Lord Northcliffe Alfred Charles William Harmsworth, later Alfred Lord Northcliffe (1865-1922) was a British newspaper pioneer who revolutionised magazine and newspaper publishing in Britain in the early years of the twentieth century, and who wielded significant political power through the medium of his popular dailies.

Born in Ireland, Harmsworth started his remarkable career as a freelance journalist having left school at 16 for that purpose.  He became a regular contributor to the popular periodicals of the day.

Having seen the manner and method by which such magazines were published in the U.S. Harmsworth was convinced he could transform the British market with a new magazine publication of his own.  Thus in 1888 he founded - with brother Harold (later Viscount Rothermere) as his financial administrator - Answers to Correspondents.

In the space of just five years the brothers increased the circulation of their weekly magazine to in excess of a million copies.  Harmsworth founded and bought out other magazine periodicals and, over time, constructed the world's largest magazine publishing house, the suitably named Amalgamated Press.

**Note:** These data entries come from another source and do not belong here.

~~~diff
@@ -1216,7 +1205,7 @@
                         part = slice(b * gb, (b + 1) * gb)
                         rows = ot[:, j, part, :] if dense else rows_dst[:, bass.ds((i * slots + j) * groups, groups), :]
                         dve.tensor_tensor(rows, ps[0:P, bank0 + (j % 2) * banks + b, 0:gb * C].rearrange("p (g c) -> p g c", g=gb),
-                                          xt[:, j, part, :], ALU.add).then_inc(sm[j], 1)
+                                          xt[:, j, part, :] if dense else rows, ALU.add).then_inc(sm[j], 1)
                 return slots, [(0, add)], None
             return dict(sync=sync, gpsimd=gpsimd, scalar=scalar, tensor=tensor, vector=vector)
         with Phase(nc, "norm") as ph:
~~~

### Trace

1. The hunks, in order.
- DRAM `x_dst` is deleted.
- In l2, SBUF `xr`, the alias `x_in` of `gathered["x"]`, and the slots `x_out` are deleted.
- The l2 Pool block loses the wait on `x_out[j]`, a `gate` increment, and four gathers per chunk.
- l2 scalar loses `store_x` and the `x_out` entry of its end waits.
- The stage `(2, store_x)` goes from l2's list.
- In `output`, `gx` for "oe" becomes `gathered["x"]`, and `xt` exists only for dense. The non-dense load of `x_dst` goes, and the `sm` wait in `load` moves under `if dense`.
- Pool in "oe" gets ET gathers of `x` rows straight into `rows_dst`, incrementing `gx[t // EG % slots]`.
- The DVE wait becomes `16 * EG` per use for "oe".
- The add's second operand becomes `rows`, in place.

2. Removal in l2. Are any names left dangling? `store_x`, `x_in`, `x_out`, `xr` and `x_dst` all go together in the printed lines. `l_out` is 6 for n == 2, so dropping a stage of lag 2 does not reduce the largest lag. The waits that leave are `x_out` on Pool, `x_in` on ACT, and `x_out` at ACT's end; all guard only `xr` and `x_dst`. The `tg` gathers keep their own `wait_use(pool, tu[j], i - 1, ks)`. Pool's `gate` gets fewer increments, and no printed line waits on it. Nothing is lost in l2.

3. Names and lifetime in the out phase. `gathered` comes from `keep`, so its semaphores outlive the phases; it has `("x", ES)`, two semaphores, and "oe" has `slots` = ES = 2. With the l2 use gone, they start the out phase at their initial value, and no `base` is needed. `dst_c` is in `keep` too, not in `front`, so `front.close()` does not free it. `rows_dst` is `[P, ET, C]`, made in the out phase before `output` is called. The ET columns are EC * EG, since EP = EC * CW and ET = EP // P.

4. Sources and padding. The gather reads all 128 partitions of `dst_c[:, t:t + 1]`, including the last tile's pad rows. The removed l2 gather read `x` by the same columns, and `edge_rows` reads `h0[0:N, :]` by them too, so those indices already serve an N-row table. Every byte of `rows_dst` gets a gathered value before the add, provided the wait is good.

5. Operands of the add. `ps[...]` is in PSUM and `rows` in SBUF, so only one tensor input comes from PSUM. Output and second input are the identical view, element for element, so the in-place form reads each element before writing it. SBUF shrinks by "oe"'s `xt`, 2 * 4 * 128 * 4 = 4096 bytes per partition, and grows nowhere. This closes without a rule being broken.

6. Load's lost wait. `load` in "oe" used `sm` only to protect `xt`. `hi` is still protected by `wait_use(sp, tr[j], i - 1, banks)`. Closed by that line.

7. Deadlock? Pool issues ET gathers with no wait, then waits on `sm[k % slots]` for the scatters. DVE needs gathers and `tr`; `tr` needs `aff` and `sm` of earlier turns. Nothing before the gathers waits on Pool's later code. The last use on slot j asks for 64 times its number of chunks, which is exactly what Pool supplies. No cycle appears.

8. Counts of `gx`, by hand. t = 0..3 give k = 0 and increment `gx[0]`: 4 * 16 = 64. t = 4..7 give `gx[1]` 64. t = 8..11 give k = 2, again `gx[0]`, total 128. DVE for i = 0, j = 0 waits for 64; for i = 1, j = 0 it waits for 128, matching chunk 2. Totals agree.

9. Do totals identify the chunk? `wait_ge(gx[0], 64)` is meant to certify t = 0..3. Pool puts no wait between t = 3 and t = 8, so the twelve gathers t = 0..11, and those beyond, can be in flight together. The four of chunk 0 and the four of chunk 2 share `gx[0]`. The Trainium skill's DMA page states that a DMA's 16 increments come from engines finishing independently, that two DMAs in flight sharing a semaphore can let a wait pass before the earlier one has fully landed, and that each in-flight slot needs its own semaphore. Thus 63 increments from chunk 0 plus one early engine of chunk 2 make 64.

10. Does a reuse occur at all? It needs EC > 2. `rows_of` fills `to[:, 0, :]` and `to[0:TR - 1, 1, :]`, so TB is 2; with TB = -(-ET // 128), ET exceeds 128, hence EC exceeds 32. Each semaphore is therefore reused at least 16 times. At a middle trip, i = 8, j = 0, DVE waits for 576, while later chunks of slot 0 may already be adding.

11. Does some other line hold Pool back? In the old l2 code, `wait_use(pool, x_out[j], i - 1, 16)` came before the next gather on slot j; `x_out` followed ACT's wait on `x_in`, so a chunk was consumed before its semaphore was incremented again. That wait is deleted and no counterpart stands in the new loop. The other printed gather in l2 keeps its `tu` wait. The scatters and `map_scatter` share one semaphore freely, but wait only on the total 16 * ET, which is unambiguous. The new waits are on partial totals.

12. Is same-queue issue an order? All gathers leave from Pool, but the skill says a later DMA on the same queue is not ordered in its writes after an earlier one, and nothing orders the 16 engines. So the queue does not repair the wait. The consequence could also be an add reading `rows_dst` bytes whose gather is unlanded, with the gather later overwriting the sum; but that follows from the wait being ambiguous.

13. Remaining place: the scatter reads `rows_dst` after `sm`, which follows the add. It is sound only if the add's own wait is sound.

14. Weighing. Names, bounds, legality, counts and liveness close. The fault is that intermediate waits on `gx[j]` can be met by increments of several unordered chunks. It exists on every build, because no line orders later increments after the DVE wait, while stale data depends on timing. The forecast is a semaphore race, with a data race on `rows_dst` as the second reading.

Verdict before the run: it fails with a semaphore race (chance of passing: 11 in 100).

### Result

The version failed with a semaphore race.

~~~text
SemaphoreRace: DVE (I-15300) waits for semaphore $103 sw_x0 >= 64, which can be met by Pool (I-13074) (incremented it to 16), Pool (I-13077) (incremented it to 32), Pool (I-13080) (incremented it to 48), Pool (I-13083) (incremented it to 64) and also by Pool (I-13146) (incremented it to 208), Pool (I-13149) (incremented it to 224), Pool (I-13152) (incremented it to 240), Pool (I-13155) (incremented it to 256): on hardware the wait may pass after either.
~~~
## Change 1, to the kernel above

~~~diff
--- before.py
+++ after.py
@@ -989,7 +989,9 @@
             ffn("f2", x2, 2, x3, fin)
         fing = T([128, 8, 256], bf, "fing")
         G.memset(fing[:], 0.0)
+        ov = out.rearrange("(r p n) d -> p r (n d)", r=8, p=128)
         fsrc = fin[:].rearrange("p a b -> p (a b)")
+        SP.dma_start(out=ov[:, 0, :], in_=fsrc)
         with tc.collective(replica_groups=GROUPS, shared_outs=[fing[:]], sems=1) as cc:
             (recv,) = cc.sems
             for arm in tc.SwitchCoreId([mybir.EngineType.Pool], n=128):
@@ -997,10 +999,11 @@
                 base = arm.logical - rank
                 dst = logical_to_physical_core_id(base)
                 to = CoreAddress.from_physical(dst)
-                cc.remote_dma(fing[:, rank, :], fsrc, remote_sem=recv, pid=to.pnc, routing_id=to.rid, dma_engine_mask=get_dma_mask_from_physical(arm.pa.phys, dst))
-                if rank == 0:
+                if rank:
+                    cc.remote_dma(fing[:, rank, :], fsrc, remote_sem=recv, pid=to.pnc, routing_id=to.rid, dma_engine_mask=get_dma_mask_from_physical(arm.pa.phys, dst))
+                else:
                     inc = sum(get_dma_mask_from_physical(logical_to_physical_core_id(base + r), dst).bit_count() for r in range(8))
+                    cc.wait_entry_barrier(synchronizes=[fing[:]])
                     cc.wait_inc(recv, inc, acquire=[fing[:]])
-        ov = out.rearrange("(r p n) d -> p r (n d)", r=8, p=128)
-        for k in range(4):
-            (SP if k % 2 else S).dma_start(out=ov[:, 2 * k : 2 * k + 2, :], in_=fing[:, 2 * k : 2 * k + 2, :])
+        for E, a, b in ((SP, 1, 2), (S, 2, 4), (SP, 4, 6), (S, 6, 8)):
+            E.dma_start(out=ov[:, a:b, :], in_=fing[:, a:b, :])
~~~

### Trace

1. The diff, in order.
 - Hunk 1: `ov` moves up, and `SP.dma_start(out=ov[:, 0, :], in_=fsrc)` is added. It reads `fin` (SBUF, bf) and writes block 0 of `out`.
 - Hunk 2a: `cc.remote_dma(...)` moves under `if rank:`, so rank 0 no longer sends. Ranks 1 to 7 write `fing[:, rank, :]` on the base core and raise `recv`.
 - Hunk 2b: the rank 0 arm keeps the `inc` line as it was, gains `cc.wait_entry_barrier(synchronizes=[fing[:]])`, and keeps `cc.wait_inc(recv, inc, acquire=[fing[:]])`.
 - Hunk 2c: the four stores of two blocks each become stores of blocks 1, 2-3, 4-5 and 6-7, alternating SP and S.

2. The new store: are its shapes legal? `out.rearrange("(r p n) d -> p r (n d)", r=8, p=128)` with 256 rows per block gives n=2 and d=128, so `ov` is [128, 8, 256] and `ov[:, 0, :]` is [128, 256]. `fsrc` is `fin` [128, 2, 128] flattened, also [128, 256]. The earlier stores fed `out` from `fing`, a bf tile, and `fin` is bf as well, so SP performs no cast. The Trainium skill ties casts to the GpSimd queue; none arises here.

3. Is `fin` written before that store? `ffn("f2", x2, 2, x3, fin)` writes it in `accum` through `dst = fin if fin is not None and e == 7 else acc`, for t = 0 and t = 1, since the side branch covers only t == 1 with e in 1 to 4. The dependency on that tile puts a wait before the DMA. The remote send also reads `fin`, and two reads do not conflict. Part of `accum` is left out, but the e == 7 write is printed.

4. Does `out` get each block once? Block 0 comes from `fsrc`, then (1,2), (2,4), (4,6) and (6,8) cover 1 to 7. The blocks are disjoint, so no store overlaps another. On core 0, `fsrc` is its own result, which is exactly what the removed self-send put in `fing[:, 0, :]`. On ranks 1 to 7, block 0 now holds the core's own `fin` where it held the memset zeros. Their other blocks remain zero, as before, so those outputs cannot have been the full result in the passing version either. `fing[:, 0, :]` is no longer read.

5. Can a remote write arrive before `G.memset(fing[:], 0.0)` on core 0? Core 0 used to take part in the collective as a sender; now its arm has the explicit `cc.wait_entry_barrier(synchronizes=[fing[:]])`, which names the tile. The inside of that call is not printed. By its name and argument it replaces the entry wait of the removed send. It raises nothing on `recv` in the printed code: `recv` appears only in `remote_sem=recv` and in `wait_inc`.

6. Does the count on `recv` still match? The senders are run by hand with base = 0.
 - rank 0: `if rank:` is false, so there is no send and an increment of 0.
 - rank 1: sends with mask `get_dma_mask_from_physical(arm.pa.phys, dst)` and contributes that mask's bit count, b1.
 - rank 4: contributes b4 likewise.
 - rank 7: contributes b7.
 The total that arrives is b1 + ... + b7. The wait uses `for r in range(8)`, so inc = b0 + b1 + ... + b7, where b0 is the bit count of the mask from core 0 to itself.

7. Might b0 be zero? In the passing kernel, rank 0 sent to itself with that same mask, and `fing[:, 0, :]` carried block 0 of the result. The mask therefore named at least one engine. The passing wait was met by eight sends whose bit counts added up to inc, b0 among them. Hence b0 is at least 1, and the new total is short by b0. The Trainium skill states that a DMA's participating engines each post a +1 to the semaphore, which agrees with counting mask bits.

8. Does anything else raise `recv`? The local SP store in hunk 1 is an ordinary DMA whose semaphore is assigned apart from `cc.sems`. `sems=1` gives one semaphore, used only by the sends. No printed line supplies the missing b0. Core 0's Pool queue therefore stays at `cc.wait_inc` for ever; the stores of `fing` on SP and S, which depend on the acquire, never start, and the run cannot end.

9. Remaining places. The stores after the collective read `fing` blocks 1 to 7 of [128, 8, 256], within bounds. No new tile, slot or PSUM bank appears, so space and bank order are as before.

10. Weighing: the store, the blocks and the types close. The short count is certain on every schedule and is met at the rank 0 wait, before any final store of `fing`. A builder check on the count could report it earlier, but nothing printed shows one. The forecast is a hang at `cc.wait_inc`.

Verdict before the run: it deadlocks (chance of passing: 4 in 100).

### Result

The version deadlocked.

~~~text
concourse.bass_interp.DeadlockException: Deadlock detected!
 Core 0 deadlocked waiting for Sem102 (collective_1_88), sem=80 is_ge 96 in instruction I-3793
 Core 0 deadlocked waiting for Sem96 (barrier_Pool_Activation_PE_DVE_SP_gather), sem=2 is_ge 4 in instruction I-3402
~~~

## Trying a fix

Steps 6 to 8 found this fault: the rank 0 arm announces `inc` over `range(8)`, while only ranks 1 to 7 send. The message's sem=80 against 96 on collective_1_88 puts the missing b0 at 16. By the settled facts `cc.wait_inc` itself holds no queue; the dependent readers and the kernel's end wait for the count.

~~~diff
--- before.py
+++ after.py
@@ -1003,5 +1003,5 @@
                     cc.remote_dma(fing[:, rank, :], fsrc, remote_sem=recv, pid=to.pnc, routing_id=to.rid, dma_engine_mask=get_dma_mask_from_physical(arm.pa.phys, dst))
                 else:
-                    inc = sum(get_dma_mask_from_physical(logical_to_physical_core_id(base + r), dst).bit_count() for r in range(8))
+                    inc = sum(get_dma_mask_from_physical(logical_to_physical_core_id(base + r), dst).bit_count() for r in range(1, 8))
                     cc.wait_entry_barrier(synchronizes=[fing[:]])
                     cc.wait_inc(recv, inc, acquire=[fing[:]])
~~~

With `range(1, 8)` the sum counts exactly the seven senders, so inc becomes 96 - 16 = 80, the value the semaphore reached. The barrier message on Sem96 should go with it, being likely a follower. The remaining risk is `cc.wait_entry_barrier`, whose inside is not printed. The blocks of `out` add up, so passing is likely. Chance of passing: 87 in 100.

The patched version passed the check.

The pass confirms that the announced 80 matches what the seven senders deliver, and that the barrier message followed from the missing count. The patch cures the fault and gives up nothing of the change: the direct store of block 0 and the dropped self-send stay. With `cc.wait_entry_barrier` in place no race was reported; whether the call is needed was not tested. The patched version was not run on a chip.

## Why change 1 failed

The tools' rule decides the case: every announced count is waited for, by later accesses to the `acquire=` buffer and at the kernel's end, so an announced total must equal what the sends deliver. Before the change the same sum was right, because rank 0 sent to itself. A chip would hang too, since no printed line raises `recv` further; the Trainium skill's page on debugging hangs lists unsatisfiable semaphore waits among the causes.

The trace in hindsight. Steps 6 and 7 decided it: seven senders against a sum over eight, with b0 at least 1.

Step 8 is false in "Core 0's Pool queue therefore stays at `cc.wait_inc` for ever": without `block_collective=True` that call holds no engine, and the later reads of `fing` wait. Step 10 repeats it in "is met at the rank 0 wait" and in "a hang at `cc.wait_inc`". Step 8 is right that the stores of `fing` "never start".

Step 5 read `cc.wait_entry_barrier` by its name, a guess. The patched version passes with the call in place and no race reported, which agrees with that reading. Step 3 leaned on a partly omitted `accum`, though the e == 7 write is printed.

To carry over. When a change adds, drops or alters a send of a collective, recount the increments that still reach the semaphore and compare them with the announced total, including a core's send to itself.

Deciding to branch out into newspaper publishing, in 1894 he bought the London Evening News.  Within the realm of newspaper publishing Harmsworth worked to introduce numerous popular features hitherto unseen in the daily press, including book serialisations, social gossip and women's columns.

He founded the Daily Mirror in 1903 (seven years after similarly founding the bestselling Daily Mail) as a women's newspaper, but was forced to backtrack after initial sales proved disastrous.  Transforming it instead into a popular daily for both men and women the usual Harmsworth pattern emerged: it rapidly established itself as a huge-selling daily newspaper.

In 1904, having previously turned down the offer of a knighthood, Harmsworth was made a baronet, as he himself requested.  The following year he became the youngest peer of the realm to date as he took the title Lord Northcliffe.

Having bought the fading Times in 1908 Northcliffe reinvigorated it, galvanising its sales in the process.  He retained ownership of this most prestigious of newspapers (which he was aware carried enormous political clout) until his death, when it was sold on to John Jacob Astor.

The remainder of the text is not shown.